Polarisation States and Jones Vectors#

We have seen in Basic Electromagnetic and Wave Optics that light is an electromagnetic wave which satisfies Maxwell’s equations and the wave equation derived therefrom. Since the electric field is a vector which oscillates as function of time in a certain direction, we say that the wave has a certain polarisation. In this chapter we look at the different types of polarisation and how the polarisation of a light beam can be manipulated.

We start with Eqs. (61), (62) and (64) which show that the (real) electric field \(\mathbf{\mathcal{E}}(\mathbf{r},t)\) of a time-harmonic plane wave is always perpendicular to the direction of propagation, which is the direction of the wave vector \(\mathbf{k}\) as well as the direction of the Poynting vector (the direction of the power flow). Let the wave propagate in the \(z\)-direction:

(262)#\[\begin{split}\begin{align*} \mathbf{k}= \left( \begin{array}{c}0\\0\\ k \end{array}\right). \end{align*}\end{split}\]

Then the electric field vector does not have a \(z\)-component and hence the real electric field at \(z\) and at time \(t\) can be written as

(263)#\[\begin{split}\begin{align*} \mathbf{\mathcal{E}}(z,t) = \left(\begin{array}{c}{\cal A}_x \cos(kz-\omega t + \varphi_x) \\{\cal A}_y \cos(kz-\omega t + \varphi_y) \\0 \end{array}\right). \end{align*}\end{split}\]
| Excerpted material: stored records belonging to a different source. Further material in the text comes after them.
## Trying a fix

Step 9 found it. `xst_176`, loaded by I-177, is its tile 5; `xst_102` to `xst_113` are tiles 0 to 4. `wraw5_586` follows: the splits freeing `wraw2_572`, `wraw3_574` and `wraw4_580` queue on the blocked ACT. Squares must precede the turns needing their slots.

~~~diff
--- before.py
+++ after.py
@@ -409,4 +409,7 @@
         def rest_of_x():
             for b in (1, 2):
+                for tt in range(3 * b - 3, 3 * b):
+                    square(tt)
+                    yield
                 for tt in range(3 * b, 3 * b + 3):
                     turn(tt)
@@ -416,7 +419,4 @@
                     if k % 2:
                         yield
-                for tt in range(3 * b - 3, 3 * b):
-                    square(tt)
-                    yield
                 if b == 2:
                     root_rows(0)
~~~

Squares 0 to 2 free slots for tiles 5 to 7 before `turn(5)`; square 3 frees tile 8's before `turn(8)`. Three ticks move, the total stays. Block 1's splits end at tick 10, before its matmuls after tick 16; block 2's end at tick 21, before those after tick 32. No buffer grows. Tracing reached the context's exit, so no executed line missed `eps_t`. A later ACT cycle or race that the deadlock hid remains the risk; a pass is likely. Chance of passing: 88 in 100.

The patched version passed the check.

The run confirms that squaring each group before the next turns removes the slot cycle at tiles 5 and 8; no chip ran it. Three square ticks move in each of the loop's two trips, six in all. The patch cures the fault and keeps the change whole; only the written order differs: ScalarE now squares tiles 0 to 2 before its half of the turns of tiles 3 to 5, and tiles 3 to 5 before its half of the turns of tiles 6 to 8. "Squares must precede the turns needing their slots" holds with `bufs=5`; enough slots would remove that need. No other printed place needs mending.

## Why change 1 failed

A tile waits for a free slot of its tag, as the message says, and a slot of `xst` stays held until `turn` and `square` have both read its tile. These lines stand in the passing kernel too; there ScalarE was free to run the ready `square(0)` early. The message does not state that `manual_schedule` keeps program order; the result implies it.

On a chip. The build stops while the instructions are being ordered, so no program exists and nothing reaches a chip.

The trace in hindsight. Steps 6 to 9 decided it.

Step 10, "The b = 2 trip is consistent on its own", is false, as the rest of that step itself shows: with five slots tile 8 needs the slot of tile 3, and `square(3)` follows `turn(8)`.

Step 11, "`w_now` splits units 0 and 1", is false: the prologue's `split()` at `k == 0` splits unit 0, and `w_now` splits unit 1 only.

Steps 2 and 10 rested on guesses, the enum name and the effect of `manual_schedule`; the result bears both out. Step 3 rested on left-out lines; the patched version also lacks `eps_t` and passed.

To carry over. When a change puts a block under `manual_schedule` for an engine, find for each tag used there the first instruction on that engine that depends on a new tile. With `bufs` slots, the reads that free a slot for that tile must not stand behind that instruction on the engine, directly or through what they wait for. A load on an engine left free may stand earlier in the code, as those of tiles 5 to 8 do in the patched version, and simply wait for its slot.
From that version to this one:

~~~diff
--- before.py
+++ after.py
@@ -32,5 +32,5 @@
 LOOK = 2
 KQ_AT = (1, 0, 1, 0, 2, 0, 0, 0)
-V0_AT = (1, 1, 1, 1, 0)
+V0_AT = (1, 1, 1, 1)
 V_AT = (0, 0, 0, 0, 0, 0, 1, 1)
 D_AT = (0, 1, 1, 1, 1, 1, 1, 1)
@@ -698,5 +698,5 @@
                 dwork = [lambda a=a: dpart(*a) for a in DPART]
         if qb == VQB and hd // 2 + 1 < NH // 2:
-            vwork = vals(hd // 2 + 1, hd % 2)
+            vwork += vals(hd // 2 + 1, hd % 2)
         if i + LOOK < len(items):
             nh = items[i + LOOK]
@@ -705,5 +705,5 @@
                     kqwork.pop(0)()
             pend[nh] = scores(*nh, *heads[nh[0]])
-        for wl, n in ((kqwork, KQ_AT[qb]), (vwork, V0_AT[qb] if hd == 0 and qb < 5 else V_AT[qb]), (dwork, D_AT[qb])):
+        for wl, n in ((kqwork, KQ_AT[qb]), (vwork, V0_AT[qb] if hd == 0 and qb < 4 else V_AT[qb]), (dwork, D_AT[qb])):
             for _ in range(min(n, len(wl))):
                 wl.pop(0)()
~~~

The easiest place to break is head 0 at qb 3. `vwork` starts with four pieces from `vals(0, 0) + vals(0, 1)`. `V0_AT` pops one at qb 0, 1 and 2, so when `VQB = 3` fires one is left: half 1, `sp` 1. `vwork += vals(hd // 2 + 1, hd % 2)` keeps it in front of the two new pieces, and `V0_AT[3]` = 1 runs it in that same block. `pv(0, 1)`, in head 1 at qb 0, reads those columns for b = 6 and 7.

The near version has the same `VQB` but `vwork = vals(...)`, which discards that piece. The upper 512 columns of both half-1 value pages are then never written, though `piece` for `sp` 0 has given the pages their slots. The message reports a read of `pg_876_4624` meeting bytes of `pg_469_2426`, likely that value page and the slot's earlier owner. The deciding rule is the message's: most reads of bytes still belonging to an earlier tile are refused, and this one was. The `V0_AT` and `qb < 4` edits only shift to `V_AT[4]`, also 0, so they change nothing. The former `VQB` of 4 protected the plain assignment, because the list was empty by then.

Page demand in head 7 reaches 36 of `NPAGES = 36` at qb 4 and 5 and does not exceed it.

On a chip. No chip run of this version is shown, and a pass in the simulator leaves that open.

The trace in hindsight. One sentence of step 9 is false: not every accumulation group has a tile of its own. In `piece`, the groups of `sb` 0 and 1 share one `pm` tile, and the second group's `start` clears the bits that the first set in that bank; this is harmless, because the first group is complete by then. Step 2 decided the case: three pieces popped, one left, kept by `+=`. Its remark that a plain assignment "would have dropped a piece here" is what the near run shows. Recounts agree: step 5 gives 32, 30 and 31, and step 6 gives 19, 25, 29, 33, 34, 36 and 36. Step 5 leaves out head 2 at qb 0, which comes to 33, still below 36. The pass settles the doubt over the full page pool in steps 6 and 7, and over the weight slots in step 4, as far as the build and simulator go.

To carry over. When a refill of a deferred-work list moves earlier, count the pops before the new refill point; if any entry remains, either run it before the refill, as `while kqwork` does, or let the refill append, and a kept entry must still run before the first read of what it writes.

where \({\cal A}_x\) and \({\cal A}_y\) are positive amplitudes and \(\varphi_x\), \(\varphi_y\) are the phases of the electric field components. While \(k\) and \(\omega\) are fixed, we can vary \({\cal A}_x\), \({\cal A}_y\), \(\varphi_x\) and \(\varphi_y\). This degree of freedom is why different states of polarisation exist: the state of polarisation is determined by the ratio of the amplitudes and by the phase difference \(\varphi_y-\varphi_x\) between the two orthogonal components of the light wave. Varying the quantity \(\varphi_y-\varphi_x\) means that we are ‘shifting’ \({\cal E}_y(\mathbf{r},t)\) with respect to \({\cal E}_x(\mathbf{r},t)\) [1]. Consider the electric field in a fixed plane \(z=0\):

\[\begin{split}\begin{align*} \begin{split} \left(\begin{array}{c}{\cal E}_x(0,t) \\{\cal E}_y(0,t) \end{array} \right) &= \left( \begin{array}{c}{\cal A}_x \cos(-\omega t + \varphi_x) \\{\cal A}_y \cos(-\omega t + \varphi_y) \end{array}\right) &=\text{Re}\left\{ \left( \begin{array}{c}{\cal A}_x e^{i\varphi_x} \\{\cal A}_y e^{i\varphi_y} \end{array}\right) e^{-i\omega t} \right\} &= \text{Re}\left\{ \left(\begin{array}{c}E_x(0) \\E_y(0) \end{array}\right) e^{-i \omega t} \right\}, \end{split} \end{align*}\end{split}\]

The complex vector

(264)#\[\begin{split}\begin{align*} {\mathbf J}= \left(\begin{array}{c}E_x(0) \\E_y(0) \end{array}\right) = \left(\begin{array}{c}{\cal A}_x e^{i\varphi_x} \\{\cal A}_y e^{i\varphi_y} \end{array}\right), \end{align*}\end{split}\]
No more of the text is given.